Enter the scripts directory, and create 2 metadata tables (comma-separated values)
The first metadata table (Samples_and_Ref.txt
) should contain 3 columnes: the sample name, the reference name, and the path to the staging folder containing these files.
The 2nd metadata table (references.txt
) should contain 2 columns: the reference name, and the path to the staging folder containing these files.
cd scripts
nano Samples_and_Ref.txt
# enter your data, quit, save
nano references.txt
# enter your data, quit, save.
Submit your htcondor jobs:
condor_submit 01_filtlong.sub
repeat for 02,03,04 and 05.
This workflow will create large files. I recommend using Globus.org to transfer files to your ResearchDrive or to your personal endpoint. For instructions, please visit: https://chtc.cs.wisc.edu/uw-research-computing/globus
If you plan on using this in Geneious to use their SNP identification tool I suggest these steps
- Make a folder for each reference
- Load the gbff file from bakta - this ensures that you will have the gene annotations
- Import the sorted.bam files from Step 03 (samtools output) to the corresponding folders
- Use the SNP identification tool, minimum cov 10x and 95% coverage
- Once you have the output click on Annotations > Variants, and Columns > Manage Columns. Make sure all columns, including the gene names, are shown in the table. Export to CSV or TSV
- Use Python or R or process all the tables.
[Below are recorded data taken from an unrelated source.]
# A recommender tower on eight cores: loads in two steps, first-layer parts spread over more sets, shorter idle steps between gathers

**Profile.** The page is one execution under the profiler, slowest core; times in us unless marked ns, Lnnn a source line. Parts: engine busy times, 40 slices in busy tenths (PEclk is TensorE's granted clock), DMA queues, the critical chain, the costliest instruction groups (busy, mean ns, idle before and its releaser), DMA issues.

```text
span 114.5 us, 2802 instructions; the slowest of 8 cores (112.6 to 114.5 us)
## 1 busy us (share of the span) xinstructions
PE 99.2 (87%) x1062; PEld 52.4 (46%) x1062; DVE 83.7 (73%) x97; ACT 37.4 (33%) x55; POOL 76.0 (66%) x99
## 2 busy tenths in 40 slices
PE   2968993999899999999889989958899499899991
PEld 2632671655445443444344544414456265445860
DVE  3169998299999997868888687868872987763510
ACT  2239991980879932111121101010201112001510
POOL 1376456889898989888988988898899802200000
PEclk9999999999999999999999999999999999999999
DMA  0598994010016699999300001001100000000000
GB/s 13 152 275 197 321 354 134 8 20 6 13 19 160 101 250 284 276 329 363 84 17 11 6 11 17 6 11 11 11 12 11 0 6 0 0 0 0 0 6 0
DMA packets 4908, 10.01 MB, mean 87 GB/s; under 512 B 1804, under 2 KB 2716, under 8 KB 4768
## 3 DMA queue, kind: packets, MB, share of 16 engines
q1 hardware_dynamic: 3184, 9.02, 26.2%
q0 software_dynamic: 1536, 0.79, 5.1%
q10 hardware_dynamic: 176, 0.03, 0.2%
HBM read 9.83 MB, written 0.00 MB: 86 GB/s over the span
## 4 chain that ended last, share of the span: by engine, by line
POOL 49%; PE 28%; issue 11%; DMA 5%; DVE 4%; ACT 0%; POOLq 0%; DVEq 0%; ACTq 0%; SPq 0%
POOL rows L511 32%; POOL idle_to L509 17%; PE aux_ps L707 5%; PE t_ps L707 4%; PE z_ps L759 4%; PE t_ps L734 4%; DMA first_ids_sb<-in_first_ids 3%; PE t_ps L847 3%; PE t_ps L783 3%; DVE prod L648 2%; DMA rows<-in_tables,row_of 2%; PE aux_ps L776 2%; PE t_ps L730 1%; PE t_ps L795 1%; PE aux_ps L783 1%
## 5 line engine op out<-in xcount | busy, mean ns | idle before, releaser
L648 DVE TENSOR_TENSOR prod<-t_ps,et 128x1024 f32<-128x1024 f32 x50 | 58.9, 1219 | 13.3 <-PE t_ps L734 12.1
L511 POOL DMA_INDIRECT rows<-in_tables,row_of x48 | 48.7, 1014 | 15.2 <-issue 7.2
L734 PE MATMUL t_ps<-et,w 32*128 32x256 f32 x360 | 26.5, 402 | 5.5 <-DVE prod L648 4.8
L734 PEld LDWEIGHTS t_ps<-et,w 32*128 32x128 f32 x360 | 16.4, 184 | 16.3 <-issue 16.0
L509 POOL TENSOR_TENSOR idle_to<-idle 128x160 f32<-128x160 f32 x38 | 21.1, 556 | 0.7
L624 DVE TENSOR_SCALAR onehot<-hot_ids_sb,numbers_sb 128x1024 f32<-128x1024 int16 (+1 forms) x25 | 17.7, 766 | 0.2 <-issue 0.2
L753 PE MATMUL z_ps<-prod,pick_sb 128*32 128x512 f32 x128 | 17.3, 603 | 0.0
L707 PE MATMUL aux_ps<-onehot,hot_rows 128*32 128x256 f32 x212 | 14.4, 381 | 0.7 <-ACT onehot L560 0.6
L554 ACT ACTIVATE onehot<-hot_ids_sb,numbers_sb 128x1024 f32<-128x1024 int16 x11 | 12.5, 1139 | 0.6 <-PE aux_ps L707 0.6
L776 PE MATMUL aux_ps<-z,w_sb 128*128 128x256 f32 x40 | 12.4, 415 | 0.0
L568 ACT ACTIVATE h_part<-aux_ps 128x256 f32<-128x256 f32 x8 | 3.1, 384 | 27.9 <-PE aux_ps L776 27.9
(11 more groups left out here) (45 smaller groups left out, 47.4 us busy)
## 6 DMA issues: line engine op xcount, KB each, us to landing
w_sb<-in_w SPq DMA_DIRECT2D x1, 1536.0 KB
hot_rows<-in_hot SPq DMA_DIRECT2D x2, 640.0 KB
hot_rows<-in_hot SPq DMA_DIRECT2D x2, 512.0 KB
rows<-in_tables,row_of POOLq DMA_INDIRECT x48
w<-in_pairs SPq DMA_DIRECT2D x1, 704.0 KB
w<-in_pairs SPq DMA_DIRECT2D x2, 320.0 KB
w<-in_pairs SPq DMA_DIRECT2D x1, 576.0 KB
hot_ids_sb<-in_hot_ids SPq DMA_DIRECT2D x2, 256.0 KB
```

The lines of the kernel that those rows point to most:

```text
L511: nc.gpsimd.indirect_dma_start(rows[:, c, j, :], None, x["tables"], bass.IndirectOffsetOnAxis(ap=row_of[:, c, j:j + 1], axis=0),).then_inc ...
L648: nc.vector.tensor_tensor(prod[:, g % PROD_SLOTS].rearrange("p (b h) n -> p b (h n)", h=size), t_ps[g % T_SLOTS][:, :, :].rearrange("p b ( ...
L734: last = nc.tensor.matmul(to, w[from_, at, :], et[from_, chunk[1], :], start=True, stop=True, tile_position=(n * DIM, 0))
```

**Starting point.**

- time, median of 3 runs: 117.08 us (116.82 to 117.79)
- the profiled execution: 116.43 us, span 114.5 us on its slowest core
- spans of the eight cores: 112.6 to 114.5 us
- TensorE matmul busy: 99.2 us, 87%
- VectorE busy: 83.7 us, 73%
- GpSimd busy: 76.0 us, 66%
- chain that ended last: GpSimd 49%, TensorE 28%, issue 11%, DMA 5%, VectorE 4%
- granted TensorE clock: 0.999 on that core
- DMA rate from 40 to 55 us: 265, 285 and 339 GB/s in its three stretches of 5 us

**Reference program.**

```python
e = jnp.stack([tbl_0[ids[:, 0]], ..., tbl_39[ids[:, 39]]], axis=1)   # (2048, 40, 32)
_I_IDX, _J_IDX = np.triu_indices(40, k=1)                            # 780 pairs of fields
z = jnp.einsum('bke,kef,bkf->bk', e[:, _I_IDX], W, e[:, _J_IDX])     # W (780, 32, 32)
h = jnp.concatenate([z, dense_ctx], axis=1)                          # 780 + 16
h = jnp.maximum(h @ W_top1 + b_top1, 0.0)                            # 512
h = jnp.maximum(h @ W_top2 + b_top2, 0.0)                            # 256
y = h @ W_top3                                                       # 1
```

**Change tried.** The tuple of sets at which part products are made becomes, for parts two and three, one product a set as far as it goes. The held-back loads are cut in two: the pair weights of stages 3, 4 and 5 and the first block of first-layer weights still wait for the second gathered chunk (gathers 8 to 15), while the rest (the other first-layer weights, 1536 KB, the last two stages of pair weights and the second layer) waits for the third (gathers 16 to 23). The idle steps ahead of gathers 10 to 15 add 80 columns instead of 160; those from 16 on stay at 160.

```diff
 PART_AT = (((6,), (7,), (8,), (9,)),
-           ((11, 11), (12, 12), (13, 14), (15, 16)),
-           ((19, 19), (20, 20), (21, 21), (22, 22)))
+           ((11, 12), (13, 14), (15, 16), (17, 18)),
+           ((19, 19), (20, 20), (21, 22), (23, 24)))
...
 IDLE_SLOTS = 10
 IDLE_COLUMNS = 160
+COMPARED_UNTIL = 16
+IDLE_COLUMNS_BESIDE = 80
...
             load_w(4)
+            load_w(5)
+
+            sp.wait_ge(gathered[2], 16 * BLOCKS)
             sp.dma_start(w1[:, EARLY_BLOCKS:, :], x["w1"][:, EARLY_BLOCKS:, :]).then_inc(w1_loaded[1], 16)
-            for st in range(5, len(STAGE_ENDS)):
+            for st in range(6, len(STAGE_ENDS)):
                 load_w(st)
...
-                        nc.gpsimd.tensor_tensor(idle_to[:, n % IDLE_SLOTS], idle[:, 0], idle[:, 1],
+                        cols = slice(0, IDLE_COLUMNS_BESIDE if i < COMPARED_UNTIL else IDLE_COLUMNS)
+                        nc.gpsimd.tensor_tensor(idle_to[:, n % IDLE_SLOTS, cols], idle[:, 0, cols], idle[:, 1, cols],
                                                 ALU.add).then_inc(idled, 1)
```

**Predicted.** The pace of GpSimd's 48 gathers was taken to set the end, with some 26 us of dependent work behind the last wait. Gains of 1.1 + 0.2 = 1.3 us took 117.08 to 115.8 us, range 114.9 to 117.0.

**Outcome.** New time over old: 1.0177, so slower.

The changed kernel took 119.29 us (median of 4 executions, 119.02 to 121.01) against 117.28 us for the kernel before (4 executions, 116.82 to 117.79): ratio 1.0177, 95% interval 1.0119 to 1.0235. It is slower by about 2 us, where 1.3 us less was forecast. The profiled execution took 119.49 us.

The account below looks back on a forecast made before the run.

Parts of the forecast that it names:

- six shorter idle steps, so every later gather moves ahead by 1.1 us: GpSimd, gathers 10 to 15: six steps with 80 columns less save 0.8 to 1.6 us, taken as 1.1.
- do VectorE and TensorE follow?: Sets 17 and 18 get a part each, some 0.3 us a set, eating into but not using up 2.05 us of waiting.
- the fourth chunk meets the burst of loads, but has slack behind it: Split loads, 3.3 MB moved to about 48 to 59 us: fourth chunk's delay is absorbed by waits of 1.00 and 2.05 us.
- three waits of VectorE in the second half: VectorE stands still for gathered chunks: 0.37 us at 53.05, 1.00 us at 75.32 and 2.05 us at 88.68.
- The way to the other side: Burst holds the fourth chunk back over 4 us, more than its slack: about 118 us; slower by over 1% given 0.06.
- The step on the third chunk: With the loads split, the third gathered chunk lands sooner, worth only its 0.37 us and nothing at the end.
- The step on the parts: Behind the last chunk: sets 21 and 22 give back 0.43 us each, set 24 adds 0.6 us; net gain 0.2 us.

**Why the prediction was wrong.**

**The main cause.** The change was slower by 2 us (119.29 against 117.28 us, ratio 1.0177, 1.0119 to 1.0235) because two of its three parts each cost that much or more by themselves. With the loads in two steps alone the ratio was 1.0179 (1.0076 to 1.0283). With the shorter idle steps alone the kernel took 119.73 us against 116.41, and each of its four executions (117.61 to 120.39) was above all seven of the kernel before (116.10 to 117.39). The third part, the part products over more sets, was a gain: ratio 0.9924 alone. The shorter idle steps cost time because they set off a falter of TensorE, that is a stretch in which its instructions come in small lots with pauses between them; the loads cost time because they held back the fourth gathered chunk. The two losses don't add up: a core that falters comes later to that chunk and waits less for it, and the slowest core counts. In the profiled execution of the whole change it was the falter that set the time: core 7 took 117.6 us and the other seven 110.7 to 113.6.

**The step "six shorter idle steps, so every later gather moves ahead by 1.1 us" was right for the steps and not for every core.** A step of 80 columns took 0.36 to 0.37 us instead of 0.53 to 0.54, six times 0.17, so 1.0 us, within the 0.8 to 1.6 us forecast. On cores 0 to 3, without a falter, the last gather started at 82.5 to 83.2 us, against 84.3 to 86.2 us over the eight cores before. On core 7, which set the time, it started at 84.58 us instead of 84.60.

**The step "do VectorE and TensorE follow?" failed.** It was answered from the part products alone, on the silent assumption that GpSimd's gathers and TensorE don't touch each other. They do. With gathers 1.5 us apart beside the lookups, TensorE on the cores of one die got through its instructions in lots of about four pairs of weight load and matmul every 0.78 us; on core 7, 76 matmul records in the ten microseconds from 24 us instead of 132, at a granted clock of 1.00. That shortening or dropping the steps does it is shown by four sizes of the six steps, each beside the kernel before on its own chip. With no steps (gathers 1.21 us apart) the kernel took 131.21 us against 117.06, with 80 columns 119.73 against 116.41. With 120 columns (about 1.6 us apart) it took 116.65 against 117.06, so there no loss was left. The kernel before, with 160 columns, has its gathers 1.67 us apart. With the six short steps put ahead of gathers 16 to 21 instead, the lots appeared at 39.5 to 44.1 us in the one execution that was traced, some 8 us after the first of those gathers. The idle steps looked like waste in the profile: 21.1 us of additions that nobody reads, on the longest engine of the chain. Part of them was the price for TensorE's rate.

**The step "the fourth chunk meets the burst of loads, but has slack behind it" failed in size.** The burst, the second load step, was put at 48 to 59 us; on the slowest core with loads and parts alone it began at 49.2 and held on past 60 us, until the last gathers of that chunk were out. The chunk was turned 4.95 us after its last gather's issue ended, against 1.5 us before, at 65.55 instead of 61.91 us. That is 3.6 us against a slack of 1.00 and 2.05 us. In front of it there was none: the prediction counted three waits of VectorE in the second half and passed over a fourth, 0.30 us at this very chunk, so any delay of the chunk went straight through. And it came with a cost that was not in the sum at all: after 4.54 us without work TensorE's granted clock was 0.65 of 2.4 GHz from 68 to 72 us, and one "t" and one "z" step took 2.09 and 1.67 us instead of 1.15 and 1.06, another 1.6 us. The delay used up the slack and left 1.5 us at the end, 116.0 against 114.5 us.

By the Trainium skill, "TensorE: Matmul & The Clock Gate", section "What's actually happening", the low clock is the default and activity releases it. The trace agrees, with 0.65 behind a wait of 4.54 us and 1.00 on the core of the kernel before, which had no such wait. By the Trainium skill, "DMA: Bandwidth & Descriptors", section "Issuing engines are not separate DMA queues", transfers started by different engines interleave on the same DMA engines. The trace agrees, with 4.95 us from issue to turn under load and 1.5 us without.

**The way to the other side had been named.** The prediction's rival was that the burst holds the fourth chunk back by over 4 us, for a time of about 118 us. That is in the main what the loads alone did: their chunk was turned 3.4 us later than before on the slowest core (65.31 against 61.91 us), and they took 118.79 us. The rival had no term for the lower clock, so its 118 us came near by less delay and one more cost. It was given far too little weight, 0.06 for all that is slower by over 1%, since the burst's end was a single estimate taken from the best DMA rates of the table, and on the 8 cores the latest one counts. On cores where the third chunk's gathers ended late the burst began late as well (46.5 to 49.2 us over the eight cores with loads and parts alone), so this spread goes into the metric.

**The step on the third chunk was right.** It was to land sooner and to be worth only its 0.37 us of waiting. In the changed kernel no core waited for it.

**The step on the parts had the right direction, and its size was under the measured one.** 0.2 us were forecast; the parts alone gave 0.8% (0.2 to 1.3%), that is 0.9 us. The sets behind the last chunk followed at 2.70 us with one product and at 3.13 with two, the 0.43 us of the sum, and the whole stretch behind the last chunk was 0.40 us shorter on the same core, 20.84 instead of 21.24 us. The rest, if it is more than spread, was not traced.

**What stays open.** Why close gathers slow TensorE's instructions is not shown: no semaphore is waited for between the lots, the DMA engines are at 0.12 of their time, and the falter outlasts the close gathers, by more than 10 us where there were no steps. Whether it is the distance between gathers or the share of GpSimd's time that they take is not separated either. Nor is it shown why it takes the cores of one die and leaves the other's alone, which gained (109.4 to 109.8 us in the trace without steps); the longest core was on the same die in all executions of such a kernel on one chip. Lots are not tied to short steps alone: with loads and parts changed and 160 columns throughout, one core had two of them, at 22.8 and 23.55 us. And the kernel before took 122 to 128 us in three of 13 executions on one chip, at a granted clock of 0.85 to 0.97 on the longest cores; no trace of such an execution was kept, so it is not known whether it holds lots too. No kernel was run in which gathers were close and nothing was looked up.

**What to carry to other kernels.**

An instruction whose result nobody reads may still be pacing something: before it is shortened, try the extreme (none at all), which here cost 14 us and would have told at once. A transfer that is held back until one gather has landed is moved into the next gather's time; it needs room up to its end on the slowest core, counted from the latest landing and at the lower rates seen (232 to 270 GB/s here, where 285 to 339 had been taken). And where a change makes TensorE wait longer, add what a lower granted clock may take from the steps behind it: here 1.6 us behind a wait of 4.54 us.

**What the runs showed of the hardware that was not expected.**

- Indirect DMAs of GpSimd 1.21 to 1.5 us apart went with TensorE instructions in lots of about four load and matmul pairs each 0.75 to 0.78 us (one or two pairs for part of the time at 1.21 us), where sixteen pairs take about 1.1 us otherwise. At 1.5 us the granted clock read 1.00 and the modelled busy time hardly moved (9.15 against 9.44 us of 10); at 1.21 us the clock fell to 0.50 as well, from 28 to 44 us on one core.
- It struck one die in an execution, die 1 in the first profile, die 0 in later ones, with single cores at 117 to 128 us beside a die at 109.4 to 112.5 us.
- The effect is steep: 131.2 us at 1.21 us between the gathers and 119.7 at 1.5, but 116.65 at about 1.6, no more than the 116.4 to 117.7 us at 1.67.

This pipeline uses the following tools:
- Filtlong: https://github.com/rrwick/Filtlong
- Minimap: https://github.com/lh3/minimap2
- Samtools: https://www.htslib.org/download/
- Bakta: https://github.com/oschwengers/bakta
- Eggnog-mapper: https://github.com/eggnogdb/eggnog-mapper
If you find this pipeline helpful, please consider citing this repository.